Promoção do estilo de vida saudável
A prevenção da doença cardiovascular e dos fatores de risco deve ser abordada nos cuidados primários de saúde promovendo um estilo de vida saudável
-Alimentação escolar saudável
-Refeições repartidas em pequenas porções
-Cortar nas gorduras e nos doces
-Existência de comissões de controlo da qualidade alimentar
Uma supervisão dos cuidados de saúde pediátricos de rotina deve promover e reforçar comportamentos cardiovasculares positivos focando-se nas seguintes áreas:
- Nutrição adequada
-Atividade física (corrida, caminhada, bicicleta)
-Vida sedentária (limitar o tempo de permanência á frente da TV, jogos, computador)
-Exposição ao tabaco e drogas
A saúde cardiovascular ideal na criança e no adulto está associada a uma baixa prevalência de fatores para doença cardiovascular no adulto.
O aumento do número de medidas ideais de saúde cardiovascular na população está intimamente relacionado com um menor risco de:
- Hipertensão
- Diabetes
- Dislipidémia
Nutrição:
Uma boa nutrição começando ao nascer traz profundo beneficio para a saúde
Aleitamento materno – Exclusivo nos primeiros 6 meses
Combinado pelo menos até aos 12 meses
O ALEITAMENTO MATERNO ESTÁ ASSOCIADO Á DIMINUIÇÃO DA PREVALÊNCIA DE OBESIDADE E DISLIPIDÉMIA
Ingestão de gorduras:
São necessárias, mas com critério
Deverão constituir 30% do total das calorias diárias da dieta
Gorduras saturadas:
Quem exagera no seu consumo tem maior probabilidade de ver o colesterol mau subir (LDL). É este que se deposita nas artérias e forma as placas. O seu efeito benéfico é o de promover também o aumento do colesterol bom (HDL) e servir de veículo para o transporte de algumas vitaminas importantes. Esta gordura encontra-se nas carnes gordas, no queijo, lacticínios, no ovo, no óleo de palma, no coco, pizzas, salsichas e chocolate. A sua ingestão deverá ser limitada a 7 a 10% das calorias totais.

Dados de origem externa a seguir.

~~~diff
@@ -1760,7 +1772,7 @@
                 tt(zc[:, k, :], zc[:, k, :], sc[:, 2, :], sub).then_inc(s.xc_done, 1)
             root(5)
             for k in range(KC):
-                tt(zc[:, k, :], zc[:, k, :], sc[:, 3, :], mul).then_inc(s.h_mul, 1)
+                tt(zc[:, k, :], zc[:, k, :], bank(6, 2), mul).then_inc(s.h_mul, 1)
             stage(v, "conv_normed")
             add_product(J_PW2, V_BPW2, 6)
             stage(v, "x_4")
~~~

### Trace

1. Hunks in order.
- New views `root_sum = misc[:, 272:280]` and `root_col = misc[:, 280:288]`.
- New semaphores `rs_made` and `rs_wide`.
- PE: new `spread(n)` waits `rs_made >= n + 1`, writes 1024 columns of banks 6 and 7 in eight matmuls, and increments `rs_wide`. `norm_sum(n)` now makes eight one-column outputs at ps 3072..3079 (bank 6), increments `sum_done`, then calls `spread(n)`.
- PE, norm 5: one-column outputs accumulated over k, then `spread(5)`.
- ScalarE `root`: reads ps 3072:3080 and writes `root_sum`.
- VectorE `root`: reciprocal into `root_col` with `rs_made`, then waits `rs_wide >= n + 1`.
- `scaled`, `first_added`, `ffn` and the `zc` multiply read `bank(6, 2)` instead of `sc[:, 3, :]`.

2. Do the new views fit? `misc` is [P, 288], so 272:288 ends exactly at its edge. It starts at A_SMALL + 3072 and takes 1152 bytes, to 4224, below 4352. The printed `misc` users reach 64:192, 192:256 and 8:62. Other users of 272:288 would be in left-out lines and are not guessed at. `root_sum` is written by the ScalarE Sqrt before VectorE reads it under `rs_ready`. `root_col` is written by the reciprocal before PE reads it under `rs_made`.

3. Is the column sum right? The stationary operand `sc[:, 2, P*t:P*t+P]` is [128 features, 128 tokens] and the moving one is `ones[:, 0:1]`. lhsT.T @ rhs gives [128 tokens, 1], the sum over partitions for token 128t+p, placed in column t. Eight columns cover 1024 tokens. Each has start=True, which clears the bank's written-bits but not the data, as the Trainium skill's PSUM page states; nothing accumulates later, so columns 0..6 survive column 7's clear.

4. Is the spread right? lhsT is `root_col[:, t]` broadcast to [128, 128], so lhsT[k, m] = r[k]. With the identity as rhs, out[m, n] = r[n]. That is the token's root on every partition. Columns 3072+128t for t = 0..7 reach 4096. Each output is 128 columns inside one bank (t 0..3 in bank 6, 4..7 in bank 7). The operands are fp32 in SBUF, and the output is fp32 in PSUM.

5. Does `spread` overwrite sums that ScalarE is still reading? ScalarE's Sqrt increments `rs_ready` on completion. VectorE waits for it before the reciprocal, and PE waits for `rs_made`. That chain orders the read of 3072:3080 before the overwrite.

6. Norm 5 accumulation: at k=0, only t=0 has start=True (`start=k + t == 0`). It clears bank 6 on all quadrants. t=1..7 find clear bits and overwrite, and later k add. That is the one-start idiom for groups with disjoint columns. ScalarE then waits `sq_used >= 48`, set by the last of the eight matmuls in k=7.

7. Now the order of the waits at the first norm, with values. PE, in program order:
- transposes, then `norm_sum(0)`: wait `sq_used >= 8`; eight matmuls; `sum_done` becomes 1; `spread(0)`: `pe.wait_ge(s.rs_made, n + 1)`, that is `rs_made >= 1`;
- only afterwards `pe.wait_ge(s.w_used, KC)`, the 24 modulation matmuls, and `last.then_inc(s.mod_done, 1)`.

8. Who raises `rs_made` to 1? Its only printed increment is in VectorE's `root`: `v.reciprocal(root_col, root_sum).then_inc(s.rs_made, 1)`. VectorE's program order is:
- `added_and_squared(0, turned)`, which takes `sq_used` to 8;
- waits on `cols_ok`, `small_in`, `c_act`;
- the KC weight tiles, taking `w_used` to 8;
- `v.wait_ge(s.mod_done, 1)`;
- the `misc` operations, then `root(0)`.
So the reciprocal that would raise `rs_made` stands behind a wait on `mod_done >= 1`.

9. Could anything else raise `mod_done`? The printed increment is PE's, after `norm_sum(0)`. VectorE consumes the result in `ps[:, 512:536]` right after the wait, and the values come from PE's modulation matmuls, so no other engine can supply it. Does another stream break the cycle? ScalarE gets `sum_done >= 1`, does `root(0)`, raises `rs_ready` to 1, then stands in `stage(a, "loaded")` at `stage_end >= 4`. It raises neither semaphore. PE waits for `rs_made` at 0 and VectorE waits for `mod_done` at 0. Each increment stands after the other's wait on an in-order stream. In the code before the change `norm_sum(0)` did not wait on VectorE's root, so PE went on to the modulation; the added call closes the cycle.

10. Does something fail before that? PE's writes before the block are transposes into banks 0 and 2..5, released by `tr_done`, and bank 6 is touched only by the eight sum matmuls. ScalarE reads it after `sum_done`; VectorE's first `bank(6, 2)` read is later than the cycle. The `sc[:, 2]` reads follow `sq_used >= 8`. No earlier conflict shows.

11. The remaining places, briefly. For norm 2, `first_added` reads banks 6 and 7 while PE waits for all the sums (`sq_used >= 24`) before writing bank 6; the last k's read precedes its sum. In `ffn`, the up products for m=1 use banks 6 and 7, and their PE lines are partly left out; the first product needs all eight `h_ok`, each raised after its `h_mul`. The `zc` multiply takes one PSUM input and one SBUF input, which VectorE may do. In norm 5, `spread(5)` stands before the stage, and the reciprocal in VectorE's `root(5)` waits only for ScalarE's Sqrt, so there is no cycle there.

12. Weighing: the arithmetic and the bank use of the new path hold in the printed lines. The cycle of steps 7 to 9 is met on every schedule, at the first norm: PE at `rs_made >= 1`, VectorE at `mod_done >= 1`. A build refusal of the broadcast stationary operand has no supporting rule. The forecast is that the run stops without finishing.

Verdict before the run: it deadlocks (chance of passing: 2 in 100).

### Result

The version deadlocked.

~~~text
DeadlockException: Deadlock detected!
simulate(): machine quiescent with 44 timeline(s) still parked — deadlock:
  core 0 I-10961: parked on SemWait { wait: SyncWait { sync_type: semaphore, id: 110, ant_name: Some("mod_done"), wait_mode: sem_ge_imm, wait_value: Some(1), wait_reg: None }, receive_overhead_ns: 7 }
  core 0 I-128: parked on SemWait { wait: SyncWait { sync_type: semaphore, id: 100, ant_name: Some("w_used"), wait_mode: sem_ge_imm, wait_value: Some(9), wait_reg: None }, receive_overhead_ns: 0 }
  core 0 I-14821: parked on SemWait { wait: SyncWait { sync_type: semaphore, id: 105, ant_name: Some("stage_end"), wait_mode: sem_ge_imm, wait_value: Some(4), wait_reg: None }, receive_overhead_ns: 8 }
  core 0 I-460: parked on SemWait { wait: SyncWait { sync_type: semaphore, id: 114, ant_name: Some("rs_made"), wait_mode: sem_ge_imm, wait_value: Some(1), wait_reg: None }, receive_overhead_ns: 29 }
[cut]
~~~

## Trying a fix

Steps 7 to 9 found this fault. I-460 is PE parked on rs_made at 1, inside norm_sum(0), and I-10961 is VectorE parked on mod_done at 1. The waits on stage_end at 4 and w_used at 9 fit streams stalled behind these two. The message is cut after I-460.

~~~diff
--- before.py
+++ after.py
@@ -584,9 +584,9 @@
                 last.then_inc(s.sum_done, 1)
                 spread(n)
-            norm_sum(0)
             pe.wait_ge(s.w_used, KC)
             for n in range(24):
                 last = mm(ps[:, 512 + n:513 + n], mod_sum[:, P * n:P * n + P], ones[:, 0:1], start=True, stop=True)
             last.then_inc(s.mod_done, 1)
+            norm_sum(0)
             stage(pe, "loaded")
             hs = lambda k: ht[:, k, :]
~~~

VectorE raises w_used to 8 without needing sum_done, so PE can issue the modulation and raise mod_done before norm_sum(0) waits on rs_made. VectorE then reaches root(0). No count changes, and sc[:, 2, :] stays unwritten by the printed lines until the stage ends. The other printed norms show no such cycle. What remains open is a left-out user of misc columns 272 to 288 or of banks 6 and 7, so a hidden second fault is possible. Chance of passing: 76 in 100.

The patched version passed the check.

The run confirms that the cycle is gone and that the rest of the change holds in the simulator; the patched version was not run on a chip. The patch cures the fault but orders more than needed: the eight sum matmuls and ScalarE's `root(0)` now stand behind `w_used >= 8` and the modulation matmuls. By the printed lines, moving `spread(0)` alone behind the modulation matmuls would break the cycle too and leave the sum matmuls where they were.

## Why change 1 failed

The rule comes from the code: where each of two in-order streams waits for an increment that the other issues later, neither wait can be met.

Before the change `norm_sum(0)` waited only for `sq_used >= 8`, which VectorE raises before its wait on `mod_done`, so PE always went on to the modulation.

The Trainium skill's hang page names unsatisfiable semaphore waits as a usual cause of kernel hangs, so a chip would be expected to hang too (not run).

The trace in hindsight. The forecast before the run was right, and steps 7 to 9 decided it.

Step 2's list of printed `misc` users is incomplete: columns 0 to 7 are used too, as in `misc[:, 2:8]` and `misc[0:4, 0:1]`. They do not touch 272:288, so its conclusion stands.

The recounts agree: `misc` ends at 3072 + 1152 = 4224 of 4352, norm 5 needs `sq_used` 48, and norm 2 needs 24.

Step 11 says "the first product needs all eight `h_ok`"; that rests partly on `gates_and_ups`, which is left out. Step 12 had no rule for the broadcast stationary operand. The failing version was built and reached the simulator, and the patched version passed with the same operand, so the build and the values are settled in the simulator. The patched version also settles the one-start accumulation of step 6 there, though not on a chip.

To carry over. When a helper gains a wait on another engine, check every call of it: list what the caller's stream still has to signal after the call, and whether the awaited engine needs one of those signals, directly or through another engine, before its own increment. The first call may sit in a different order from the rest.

Esta dieta apoia-se na ingestão dos frutos, vegetais, cereais integrais, feijão, peixe e carne magra.
Os restantes 20% da ingestão de gordura deve ser composto por uma combinação de gorduras insaturadas, as monoinsaturadas e as polinsaturadas.
Gorduras monoinsaturadas:
Contribuem para a redução do colesterol mau e estimula o aumento dos níveis do bom. Está presente no azeite, abacate, amendoim e nas nozes. O consumo desta gordura reduz o risco de doença cardiovascular.
Gorduras polinsaturadas:
Esta gordura é rica em ácidos gordos essenciais. O Omega 3 e o Omega 6. Reduz tanto o colesterol mau como reduz o bom. Está presente no Óleo de soja, girassol, canola, milho, atum, sardinha, frutos do mar, nozes e nas sementes de abóbora.

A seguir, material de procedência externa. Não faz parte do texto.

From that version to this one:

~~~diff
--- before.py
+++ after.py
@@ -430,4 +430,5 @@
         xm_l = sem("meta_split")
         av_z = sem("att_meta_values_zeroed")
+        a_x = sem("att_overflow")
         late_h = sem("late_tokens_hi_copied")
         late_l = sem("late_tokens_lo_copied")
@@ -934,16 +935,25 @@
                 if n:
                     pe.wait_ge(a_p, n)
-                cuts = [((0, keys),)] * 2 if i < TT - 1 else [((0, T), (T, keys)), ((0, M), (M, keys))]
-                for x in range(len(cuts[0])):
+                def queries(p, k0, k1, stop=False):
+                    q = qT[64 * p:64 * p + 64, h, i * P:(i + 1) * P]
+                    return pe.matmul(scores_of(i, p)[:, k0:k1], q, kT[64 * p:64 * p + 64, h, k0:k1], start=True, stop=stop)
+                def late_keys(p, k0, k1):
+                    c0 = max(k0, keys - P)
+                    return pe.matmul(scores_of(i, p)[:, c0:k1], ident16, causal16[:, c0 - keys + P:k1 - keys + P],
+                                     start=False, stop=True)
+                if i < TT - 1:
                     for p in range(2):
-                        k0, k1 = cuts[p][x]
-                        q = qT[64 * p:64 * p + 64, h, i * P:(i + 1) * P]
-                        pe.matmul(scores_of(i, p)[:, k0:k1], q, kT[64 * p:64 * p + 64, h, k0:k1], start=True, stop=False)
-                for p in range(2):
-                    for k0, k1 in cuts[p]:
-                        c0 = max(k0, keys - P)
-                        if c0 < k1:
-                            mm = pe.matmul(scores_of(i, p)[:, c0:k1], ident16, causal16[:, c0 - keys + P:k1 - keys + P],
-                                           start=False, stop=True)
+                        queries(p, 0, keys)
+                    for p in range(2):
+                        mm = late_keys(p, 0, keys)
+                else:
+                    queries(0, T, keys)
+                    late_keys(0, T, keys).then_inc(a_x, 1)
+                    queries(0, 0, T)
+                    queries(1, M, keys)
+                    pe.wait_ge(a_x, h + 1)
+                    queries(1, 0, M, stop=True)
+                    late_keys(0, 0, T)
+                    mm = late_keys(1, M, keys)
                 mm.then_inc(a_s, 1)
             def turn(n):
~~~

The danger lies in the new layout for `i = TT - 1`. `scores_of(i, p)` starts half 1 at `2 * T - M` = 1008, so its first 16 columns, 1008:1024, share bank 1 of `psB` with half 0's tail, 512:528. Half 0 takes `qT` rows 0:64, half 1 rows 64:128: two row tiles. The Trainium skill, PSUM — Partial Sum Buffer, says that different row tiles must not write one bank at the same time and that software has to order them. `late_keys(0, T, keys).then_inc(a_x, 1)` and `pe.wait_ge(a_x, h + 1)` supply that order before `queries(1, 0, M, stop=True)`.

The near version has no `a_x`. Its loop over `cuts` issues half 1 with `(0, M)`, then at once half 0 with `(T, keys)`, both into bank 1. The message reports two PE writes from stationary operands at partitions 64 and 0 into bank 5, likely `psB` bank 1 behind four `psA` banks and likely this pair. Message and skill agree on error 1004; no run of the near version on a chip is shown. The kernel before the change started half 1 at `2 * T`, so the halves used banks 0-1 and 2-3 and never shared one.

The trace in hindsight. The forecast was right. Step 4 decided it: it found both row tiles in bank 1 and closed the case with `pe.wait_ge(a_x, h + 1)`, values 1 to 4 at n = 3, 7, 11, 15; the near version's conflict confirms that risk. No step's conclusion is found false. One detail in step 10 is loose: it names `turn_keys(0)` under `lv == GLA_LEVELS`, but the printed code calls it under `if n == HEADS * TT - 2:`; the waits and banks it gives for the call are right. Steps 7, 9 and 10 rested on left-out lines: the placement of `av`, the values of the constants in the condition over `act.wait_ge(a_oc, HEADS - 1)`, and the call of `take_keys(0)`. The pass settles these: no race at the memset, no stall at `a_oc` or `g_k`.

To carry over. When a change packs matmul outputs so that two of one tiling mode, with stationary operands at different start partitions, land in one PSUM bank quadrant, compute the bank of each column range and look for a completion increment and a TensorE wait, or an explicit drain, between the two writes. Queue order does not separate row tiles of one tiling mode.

Os restantes 70% das calorias totais devem incluir 15 a 20% derivados da ingestão de proteínas e 50 a 55% de Hidratos de carbono na forma de cereais integrais.
Encorajar a ingestão de alimentos ricos em fibra
Reduzir a ingestão de bebidas açucaradas e outros alimentos açucarados.
ATIVIDADE FÍSICA
A atividade física de rotina deve ser encorajada desde a infância. Feita com regularidade está associada com a redução de risco de aterosclerose e de doença cardiovascular.
Deve ser adaptada de acordo com a idade. Todas as crianças com mais de 5 anos devem participar em atividade física moderada ou vigorosa 1 hora por dia. A atividade vigorosa deve ocorrer no mínimo 3 vezes por semana. Como exemplos desta atividade temos a corrida, a bicicleta, o futebol, o basquetebol, as artes marciais, a dança, a natação e outras.
Ás crianças em idade pré-escolar deve-lhes ser permitido atividade ilimitada em ambiente seguro.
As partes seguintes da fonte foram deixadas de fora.